Distribution Requirements
          Each taxable year, we must distribute dividends, other than capital gain dividends and deemed distributions of retained capital gain, to our stockholders in an aggregate amount at least equal to:
    the sum of
  o   90% of our “REIT taxable income,” computed without regard to the dividends paid deduction and our net capital gain or loss, and
 
  o   90% of our after-tax income, if any, from foreclosure property, minus
    the sum of certain items of non-cash income.
          We must pay such distributions in the taxable year to which they relate, or in the following taxable year if we declare the distribution before we timely file our federal income tax return for the year and pay the distribution on or before the first regular dividend payment date after such declaration.

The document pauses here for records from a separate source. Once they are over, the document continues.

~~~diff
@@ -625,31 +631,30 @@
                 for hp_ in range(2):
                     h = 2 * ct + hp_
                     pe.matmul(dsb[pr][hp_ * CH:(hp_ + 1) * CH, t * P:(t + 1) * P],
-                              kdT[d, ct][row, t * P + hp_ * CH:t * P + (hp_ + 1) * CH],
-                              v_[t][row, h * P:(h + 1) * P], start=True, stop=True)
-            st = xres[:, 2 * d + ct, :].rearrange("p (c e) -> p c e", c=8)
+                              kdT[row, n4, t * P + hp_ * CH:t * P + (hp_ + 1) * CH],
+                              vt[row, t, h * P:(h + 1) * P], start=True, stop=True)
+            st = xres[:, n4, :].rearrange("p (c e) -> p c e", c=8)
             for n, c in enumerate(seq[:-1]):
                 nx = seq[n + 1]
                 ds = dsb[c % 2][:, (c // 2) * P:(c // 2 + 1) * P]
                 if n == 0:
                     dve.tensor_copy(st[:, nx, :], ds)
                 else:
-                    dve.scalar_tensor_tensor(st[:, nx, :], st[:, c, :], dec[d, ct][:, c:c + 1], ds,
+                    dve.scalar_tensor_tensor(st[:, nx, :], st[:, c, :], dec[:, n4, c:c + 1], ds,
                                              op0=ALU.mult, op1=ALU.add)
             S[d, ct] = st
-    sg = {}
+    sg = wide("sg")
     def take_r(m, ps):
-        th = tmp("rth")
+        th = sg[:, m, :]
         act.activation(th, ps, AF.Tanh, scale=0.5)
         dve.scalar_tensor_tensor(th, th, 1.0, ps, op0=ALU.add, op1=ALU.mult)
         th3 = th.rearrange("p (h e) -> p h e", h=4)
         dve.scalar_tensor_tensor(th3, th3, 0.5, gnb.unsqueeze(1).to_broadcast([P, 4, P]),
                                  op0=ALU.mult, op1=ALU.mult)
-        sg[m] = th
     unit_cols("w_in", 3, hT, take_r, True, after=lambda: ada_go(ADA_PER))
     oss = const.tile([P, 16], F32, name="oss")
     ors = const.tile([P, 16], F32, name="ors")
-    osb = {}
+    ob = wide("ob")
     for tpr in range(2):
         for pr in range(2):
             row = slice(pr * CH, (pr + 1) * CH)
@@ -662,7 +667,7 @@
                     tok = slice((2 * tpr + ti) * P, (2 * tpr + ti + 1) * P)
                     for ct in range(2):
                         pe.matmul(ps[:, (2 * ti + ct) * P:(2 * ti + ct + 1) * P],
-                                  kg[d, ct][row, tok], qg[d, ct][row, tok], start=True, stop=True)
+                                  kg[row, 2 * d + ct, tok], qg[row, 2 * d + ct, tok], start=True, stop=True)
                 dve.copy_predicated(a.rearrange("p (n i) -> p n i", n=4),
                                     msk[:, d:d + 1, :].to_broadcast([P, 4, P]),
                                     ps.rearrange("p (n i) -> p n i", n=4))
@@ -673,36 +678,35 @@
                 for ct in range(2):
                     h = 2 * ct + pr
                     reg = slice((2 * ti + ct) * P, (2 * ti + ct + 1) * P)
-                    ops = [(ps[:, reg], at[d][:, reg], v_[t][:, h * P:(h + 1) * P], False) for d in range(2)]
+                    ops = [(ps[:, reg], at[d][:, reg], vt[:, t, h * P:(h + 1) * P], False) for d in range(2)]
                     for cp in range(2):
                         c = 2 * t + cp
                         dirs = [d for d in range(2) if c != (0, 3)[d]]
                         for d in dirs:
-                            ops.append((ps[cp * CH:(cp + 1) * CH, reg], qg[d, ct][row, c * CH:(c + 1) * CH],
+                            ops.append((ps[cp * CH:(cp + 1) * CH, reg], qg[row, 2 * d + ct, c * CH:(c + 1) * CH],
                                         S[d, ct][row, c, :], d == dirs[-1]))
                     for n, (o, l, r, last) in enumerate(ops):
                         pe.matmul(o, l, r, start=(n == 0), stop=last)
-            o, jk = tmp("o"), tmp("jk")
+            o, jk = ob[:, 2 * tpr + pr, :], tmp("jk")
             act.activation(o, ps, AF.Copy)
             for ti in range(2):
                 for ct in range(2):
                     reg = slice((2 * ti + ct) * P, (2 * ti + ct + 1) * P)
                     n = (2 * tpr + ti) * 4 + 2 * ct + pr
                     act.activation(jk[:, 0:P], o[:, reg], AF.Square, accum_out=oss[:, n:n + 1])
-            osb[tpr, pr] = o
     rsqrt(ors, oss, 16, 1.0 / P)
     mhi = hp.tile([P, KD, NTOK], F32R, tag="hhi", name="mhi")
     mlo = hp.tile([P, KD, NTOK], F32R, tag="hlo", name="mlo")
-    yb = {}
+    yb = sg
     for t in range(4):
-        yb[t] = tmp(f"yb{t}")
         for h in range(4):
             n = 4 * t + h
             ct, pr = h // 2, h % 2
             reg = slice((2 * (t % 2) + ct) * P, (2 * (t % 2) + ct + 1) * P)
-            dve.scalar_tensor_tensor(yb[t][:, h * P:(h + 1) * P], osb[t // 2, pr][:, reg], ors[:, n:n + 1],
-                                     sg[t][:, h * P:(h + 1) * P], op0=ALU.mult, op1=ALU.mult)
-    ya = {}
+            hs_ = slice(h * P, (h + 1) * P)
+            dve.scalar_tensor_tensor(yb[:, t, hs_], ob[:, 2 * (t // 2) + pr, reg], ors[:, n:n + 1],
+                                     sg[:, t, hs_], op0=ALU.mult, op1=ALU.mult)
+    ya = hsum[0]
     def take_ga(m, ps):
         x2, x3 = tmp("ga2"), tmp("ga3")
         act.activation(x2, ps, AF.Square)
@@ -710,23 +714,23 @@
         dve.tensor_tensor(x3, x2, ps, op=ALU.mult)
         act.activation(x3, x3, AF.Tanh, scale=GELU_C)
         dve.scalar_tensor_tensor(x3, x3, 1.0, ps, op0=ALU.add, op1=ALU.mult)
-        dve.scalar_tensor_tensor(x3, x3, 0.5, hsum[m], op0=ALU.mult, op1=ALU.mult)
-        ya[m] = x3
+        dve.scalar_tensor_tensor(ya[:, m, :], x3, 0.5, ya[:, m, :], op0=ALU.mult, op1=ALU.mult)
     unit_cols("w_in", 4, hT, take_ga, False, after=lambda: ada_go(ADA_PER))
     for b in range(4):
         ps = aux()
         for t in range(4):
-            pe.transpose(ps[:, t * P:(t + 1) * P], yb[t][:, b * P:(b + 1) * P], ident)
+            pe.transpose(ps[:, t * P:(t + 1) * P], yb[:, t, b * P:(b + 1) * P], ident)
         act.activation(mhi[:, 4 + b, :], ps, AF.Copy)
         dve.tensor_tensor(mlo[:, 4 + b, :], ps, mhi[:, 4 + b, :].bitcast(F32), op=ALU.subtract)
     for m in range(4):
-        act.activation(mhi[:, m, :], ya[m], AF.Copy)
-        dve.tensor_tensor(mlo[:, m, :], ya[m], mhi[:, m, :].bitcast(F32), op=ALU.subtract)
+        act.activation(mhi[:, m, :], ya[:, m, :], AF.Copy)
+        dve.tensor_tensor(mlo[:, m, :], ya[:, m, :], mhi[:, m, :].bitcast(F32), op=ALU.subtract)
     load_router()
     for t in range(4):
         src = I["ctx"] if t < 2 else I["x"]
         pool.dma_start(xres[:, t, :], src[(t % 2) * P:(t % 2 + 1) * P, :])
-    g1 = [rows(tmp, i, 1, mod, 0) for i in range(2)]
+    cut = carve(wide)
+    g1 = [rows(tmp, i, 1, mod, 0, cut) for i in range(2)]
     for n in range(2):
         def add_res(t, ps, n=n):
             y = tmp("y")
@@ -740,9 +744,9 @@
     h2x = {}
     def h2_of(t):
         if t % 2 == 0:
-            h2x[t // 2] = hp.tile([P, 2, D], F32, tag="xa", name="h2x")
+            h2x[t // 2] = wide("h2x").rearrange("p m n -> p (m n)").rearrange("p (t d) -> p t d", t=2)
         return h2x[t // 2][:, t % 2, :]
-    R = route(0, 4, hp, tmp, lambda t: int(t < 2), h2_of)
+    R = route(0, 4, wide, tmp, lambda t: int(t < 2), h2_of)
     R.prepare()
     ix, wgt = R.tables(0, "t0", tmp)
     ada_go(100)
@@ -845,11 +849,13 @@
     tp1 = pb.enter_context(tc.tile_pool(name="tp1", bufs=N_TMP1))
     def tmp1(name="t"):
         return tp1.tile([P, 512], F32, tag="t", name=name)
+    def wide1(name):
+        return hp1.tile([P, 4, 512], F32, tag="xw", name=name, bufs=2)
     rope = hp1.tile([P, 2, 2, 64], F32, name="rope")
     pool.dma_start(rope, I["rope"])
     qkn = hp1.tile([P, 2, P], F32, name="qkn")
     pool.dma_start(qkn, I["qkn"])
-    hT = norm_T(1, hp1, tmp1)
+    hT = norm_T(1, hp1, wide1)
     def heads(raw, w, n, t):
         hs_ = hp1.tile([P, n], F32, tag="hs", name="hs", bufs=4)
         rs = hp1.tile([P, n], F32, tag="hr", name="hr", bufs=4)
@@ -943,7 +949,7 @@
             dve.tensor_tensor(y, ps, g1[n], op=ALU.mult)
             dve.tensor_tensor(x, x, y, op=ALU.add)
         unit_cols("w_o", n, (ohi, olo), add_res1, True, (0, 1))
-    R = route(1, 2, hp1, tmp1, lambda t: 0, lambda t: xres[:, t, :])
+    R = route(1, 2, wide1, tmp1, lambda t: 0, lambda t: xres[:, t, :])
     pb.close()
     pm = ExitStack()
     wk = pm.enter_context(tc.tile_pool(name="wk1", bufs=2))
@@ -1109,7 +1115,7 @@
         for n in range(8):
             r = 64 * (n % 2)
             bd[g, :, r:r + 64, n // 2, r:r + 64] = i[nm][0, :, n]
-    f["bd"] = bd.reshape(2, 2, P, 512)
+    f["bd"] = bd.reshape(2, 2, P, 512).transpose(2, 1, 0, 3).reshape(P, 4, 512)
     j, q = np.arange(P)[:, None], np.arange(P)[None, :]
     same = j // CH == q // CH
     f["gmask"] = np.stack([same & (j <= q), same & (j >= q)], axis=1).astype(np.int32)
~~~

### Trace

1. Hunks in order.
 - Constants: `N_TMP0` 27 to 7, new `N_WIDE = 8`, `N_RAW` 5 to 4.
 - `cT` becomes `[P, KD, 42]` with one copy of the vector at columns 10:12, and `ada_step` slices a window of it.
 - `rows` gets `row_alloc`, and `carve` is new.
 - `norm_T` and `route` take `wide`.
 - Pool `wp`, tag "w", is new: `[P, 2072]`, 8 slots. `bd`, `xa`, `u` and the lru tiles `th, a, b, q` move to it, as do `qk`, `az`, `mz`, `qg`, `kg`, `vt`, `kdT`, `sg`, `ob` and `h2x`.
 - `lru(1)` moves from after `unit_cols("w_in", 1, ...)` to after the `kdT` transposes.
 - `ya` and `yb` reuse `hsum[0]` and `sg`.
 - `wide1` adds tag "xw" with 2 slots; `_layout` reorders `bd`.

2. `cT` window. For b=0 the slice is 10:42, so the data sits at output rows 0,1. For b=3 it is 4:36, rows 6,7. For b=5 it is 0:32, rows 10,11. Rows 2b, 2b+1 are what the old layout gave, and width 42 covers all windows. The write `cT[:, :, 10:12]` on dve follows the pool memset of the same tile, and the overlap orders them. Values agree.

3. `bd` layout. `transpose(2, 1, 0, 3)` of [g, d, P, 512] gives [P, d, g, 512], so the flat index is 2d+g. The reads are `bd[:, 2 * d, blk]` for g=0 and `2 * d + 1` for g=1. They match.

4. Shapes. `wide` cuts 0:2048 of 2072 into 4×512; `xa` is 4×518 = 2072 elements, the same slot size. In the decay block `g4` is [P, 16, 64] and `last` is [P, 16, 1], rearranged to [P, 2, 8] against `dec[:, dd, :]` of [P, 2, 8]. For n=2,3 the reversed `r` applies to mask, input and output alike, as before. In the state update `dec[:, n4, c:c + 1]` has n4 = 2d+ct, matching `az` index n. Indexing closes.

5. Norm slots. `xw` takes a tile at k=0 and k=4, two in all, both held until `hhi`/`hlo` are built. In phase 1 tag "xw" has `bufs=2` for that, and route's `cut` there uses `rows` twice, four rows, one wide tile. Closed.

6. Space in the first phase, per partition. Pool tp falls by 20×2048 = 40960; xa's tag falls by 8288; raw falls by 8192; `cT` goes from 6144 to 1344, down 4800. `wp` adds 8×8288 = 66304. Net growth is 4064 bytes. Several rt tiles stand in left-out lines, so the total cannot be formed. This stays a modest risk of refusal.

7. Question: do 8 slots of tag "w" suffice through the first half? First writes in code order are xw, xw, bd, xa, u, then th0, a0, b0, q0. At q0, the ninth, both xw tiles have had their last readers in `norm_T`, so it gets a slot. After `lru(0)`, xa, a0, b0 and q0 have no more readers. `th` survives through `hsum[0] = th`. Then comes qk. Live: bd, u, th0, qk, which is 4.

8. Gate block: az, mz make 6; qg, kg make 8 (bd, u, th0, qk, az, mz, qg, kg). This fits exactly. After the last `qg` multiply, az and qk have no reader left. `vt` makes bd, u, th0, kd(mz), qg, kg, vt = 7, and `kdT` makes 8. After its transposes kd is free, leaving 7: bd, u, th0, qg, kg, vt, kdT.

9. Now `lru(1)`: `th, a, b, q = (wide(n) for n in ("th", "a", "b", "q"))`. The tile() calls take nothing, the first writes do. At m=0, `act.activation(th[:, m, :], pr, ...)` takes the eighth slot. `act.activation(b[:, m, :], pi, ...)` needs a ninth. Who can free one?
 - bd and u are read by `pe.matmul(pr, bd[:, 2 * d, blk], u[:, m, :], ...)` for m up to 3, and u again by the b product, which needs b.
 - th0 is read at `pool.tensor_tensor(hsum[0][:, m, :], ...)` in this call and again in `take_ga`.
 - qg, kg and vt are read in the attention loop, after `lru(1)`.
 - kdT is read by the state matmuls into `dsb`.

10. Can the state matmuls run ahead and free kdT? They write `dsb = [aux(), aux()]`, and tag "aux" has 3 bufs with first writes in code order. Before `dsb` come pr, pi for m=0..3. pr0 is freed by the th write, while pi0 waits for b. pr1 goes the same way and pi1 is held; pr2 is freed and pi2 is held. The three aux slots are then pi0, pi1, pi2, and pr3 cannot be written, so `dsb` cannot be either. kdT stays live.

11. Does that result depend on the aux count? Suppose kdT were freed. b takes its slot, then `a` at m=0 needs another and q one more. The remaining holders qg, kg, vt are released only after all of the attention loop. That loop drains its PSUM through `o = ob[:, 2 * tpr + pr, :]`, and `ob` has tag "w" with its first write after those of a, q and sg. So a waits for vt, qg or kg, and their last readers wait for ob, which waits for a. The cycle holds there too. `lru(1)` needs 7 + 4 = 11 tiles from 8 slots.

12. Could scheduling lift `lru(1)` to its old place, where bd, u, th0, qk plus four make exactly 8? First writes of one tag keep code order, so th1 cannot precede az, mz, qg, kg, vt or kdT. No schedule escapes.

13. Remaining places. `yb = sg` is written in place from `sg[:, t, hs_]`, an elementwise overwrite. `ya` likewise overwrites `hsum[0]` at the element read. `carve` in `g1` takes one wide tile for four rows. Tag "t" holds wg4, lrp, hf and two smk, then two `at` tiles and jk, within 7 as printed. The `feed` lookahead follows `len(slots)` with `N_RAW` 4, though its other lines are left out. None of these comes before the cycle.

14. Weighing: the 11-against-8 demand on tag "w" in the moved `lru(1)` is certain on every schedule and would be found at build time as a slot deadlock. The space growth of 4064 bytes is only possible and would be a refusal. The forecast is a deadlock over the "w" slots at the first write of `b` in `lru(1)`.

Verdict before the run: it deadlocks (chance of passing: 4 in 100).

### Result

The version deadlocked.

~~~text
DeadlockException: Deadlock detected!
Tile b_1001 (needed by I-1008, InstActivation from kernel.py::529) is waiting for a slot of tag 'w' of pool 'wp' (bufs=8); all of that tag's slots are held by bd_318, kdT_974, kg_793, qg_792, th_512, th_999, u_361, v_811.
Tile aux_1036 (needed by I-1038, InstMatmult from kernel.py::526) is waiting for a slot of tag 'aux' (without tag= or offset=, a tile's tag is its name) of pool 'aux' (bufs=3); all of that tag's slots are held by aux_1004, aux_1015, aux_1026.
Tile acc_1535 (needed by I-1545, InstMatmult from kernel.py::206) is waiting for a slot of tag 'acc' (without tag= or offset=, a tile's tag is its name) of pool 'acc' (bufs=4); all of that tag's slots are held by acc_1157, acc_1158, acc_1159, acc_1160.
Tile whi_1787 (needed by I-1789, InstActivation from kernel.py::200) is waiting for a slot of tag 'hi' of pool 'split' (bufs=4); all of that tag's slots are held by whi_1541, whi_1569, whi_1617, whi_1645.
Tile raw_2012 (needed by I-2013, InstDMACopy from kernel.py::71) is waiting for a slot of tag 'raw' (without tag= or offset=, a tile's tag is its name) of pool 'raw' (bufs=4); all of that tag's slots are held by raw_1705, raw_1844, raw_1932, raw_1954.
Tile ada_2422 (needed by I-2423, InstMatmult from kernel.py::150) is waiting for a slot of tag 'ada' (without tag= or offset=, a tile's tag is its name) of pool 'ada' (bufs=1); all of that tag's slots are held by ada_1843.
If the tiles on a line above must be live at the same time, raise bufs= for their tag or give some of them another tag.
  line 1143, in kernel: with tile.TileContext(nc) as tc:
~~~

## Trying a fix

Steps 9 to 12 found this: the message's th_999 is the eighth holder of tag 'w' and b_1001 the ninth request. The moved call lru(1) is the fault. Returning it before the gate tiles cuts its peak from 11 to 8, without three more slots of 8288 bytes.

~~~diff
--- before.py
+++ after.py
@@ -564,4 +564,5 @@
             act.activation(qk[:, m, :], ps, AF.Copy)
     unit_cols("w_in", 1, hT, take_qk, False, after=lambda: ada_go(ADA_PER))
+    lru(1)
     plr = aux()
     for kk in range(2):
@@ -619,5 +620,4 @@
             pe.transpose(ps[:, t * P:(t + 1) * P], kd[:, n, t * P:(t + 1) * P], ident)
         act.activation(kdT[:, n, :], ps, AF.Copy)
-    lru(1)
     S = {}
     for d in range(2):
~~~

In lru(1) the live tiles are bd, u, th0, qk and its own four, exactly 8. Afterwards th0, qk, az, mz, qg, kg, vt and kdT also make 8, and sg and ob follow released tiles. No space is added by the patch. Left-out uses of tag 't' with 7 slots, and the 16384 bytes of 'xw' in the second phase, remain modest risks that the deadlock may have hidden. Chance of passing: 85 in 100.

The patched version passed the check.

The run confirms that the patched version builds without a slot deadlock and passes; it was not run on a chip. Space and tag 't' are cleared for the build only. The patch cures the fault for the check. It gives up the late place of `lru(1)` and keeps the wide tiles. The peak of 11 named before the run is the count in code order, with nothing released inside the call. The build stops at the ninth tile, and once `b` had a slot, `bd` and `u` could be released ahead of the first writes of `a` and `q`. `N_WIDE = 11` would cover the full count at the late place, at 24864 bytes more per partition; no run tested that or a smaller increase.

          We will pay federal income tax on taxable income, including net capital gain, that we do not distribute to stockholders. Furthermore, if we fail to distribute during a calendar year, or by the end of January following the calendar year in the case of distributions with declaration and record dates falling in the last three-months of the calendar year, at least the sum of:
    85% of our REIT ordinary income for such year,
 
    95% of our REIT capital gain income for such year, and
 
    any undistributed taxable income from prior periods,
we will incur a 4% nondeductible excise tax on the excess of such required distribution over the amounts we actually distribute. We may elect to retain and pay income tax on the net long-term capital gain we receive in a taxable year. See “—Taxation of Taxable U.S. Stockholders” below. If we so elect, we will be treated as having distributed any such retained amount for purposes of the 4% nondeductible excise tax described above. We have made, and we intend to continue to make, timely distributions sufficient to satisfy the annual distribution requirements.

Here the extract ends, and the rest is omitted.